■ **What you should do**: Check each line of the entries for "func" and report the ones that have it.

■ **Information**:
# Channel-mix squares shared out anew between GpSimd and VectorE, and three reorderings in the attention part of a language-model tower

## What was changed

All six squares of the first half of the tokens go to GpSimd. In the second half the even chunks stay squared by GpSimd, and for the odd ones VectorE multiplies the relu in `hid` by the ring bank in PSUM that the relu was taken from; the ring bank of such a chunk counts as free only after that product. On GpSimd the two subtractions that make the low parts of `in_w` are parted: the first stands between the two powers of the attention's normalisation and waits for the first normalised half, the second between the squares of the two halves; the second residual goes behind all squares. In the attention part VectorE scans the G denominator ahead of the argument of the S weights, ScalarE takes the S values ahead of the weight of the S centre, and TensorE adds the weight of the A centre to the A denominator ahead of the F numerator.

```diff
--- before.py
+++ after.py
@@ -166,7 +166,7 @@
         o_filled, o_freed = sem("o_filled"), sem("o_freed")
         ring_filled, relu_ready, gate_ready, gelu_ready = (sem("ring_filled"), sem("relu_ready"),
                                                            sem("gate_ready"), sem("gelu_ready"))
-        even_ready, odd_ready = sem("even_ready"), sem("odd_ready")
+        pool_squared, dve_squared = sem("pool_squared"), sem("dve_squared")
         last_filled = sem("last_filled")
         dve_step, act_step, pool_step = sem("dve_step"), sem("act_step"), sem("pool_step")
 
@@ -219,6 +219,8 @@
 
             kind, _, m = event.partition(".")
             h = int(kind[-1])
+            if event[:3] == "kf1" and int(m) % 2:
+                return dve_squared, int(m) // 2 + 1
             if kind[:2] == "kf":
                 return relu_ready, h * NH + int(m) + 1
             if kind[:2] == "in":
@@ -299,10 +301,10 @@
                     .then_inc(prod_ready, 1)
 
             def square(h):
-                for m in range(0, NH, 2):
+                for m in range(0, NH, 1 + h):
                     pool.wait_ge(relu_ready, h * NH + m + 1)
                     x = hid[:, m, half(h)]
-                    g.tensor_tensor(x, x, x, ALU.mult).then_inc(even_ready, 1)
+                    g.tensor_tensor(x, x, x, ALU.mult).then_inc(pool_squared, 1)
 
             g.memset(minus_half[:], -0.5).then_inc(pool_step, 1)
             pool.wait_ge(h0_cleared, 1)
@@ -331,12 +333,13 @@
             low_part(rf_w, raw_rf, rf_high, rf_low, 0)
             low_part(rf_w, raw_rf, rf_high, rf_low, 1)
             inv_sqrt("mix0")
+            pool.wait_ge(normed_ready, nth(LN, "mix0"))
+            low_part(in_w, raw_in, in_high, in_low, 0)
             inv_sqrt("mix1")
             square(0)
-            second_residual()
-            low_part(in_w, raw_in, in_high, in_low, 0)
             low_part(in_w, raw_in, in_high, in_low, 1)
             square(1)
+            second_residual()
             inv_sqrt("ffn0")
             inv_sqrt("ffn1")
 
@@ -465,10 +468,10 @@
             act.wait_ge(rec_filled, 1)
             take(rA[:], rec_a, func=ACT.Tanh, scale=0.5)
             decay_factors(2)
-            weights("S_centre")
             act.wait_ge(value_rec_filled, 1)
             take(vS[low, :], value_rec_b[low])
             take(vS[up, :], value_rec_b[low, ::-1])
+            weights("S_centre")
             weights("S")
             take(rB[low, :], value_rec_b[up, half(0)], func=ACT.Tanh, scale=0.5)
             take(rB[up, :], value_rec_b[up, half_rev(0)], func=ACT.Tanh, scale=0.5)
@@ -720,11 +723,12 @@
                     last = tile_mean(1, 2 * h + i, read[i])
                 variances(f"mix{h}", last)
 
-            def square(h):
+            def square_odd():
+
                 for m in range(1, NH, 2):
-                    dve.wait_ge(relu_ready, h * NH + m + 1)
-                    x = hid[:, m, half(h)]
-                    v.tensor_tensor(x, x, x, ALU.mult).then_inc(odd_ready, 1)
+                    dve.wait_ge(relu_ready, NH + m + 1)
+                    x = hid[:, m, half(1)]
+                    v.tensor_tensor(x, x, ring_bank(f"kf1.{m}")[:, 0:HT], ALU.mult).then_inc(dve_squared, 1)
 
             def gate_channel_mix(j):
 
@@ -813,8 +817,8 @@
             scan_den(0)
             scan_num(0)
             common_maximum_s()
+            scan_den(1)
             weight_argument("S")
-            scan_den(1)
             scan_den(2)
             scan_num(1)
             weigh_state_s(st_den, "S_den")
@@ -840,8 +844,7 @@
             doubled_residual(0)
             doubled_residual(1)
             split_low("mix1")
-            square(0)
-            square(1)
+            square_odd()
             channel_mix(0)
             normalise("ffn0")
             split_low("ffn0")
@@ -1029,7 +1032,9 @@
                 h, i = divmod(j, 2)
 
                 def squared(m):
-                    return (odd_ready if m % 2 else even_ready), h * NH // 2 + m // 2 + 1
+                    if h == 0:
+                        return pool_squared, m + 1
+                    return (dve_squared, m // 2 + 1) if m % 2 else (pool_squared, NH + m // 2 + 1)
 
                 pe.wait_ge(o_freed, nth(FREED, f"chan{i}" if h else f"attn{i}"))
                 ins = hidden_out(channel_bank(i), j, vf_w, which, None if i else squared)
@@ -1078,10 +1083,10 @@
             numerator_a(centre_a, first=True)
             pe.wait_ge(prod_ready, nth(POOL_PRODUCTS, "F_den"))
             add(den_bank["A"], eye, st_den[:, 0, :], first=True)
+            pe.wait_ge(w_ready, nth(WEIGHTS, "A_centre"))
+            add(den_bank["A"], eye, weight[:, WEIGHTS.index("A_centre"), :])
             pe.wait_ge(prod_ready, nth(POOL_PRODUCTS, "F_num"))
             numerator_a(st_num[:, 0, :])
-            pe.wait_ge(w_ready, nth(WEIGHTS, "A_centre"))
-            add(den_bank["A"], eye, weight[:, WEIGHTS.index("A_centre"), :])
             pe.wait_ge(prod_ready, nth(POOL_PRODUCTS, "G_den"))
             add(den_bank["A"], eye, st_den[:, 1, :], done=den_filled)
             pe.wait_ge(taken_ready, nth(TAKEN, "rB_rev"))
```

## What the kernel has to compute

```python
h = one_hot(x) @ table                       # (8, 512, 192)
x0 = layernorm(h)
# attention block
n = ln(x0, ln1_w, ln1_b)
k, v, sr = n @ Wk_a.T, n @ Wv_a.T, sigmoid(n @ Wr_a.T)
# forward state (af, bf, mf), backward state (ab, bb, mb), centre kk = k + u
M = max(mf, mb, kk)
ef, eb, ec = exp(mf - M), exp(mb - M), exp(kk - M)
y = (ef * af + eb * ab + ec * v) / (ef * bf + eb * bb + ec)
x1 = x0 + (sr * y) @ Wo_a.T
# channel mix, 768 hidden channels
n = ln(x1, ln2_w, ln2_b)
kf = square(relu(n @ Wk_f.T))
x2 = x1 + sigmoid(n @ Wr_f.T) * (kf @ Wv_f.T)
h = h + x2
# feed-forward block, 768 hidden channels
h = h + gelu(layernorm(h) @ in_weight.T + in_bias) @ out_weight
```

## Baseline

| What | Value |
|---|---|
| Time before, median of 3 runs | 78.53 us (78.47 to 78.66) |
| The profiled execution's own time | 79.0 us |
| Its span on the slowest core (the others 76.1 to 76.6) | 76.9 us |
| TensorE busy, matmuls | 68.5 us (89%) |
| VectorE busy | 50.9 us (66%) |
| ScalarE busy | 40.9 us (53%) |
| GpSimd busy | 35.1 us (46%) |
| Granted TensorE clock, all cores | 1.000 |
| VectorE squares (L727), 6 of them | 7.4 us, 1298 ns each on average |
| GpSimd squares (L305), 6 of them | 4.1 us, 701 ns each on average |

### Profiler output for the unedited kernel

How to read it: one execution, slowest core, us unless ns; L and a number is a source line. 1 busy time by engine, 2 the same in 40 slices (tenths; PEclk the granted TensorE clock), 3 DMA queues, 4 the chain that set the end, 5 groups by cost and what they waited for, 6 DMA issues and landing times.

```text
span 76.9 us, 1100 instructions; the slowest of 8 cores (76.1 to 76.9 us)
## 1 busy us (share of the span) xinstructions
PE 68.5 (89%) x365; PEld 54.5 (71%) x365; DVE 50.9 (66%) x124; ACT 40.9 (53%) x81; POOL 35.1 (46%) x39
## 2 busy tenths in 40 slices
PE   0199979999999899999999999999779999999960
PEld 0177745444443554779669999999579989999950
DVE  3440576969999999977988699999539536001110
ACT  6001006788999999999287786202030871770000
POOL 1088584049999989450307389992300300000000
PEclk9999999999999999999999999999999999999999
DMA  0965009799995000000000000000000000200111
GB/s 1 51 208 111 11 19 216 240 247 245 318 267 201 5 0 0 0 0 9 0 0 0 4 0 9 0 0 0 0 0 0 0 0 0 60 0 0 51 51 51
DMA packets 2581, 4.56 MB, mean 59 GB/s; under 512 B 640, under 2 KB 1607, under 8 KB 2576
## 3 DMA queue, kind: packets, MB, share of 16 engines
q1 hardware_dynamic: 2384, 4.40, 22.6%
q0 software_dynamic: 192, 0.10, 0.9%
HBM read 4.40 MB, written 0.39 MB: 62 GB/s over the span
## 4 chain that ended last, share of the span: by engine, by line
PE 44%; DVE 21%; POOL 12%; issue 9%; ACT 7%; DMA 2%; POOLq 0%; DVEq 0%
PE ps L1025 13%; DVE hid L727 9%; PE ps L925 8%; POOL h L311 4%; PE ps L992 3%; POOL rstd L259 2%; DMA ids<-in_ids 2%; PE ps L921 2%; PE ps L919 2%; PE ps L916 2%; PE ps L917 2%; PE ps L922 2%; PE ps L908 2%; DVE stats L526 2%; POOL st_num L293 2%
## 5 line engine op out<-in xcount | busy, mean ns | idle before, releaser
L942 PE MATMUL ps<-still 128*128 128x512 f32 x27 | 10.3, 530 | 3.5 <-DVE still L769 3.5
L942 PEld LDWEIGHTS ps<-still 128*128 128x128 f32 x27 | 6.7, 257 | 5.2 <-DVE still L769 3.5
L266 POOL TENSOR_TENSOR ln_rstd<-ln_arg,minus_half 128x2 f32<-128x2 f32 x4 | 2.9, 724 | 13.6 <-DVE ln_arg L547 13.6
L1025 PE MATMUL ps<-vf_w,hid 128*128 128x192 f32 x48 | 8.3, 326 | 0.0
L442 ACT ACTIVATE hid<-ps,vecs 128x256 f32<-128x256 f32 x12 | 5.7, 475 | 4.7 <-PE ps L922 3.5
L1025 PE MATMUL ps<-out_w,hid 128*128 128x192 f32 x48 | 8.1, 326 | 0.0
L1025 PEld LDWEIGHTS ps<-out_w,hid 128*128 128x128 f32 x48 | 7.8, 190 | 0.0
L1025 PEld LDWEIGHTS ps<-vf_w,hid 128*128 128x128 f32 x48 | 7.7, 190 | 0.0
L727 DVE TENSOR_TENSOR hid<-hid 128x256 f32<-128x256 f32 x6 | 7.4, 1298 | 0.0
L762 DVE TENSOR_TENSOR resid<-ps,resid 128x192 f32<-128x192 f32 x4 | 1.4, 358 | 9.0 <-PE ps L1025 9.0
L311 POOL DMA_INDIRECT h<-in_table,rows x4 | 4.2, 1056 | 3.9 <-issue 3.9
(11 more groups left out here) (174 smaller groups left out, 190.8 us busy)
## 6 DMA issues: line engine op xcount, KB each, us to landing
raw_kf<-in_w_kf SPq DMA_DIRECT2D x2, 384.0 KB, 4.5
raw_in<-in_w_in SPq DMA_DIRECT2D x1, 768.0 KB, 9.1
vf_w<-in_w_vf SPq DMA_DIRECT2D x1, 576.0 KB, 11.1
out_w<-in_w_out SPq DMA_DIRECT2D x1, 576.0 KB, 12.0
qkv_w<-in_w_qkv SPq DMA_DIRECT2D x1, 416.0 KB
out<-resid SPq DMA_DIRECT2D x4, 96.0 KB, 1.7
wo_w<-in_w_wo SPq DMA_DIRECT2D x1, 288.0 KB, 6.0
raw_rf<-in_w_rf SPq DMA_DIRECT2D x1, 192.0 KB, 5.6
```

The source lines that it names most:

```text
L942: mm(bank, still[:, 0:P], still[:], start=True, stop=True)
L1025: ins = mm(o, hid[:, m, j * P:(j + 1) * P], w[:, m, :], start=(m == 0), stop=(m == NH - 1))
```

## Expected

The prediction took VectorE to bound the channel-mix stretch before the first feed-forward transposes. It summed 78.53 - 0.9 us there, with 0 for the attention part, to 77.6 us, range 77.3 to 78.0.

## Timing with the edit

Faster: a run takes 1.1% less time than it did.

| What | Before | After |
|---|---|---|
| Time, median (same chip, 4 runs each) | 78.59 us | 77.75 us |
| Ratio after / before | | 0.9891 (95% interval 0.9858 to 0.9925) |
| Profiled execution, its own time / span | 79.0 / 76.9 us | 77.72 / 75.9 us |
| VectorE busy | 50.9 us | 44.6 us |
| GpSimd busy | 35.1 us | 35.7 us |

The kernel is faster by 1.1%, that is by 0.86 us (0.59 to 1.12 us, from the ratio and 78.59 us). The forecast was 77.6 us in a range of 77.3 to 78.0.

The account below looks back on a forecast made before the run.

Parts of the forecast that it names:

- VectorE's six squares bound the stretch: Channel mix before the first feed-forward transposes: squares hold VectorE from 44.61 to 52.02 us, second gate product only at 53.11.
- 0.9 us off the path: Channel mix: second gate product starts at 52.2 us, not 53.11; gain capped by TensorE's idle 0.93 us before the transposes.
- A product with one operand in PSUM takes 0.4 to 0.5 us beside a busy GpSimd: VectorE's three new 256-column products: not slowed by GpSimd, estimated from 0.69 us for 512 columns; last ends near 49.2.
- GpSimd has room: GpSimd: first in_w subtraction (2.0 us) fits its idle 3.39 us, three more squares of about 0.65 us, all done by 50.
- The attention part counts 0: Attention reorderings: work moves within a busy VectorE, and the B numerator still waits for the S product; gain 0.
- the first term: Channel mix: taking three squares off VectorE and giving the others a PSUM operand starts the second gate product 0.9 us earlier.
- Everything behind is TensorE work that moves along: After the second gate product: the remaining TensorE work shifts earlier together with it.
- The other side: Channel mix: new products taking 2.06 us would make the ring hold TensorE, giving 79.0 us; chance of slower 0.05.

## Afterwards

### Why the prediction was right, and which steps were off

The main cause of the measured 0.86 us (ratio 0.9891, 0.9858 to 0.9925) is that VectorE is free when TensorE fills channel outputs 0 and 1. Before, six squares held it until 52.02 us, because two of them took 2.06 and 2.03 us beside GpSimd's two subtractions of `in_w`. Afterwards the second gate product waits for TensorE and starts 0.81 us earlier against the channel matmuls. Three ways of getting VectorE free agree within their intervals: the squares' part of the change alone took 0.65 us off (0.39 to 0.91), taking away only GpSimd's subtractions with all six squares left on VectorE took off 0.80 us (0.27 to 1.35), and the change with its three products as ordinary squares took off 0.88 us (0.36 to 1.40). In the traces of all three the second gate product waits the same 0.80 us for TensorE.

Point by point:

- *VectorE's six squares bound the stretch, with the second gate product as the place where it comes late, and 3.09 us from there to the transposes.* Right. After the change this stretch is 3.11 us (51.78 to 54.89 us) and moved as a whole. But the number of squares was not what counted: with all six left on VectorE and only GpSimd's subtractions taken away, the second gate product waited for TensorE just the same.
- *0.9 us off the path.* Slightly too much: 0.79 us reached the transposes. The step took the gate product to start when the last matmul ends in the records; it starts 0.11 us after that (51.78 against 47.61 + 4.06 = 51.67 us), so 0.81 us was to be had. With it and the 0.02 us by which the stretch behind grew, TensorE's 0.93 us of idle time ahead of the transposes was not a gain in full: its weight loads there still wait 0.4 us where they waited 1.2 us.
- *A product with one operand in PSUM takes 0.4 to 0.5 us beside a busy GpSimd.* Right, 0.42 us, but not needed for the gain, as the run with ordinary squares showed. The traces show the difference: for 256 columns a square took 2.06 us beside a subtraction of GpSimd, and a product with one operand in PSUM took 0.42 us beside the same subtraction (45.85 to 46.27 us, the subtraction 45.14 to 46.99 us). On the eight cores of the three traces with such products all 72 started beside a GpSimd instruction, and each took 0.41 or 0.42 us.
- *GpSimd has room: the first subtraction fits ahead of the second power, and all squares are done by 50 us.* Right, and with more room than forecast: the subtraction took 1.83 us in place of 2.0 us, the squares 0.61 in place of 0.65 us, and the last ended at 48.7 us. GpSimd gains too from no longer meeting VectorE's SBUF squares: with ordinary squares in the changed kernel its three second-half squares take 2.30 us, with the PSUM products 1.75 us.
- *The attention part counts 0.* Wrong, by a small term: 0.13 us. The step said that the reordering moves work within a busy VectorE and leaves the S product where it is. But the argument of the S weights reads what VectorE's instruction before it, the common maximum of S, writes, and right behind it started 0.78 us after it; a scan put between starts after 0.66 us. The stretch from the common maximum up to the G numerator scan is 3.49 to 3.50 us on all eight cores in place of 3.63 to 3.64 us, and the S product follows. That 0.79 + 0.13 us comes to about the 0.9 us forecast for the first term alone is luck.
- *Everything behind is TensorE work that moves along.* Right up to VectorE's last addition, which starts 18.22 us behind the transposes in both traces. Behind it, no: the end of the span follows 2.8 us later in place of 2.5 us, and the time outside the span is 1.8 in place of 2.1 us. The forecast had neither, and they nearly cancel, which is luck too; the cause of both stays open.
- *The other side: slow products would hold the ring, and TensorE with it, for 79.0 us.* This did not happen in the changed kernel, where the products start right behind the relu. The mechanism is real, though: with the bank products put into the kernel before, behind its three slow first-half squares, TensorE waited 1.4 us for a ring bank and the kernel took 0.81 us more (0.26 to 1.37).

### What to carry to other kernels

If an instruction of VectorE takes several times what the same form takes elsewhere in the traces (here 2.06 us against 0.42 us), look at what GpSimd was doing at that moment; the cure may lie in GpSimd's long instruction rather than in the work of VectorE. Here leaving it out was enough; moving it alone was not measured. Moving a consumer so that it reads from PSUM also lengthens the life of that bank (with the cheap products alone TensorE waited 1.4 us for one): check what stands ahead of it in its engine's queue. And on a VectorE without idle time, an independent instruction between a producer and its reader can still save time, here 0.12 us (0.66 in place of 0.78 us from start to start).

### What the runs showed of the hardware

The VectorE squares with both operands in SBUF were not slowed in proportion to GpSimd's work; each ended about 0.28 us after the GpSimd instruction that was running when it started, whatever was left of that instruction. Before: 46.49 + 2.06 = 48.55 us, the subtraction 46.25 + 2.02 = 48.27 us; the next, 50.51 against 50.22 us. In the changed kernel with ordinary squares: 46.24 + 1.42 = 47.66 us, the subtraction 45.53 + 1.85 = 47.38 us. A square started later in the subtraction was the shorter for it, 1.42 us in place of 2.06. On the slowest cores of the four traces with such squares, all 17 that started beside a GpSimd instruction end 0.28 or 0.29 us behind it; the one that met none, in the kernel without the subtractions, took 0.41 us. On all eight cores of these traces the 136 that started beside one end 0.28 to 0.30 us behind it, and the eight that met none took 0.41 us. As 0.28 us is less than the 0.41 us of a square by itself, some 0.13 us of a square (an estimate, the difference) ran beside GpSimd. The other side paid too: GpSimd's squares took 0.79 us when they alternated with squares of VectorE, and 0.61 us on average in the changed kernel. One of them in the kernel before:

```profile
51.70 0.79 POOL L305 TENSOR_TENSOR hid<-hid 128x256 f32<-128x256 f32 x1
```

■ **Your solution**:
             take(rA[:], rec_a, func=ACT.Tanh, scale=0.5)
             take(rB[low, :], value_rec_b[up, half(0)], func=ACT.Tanh, scale=0.5)
             take(rB[up, :], value_rec_b[up, half_rev(0)], func=ACT.Tanh, scale=0.5)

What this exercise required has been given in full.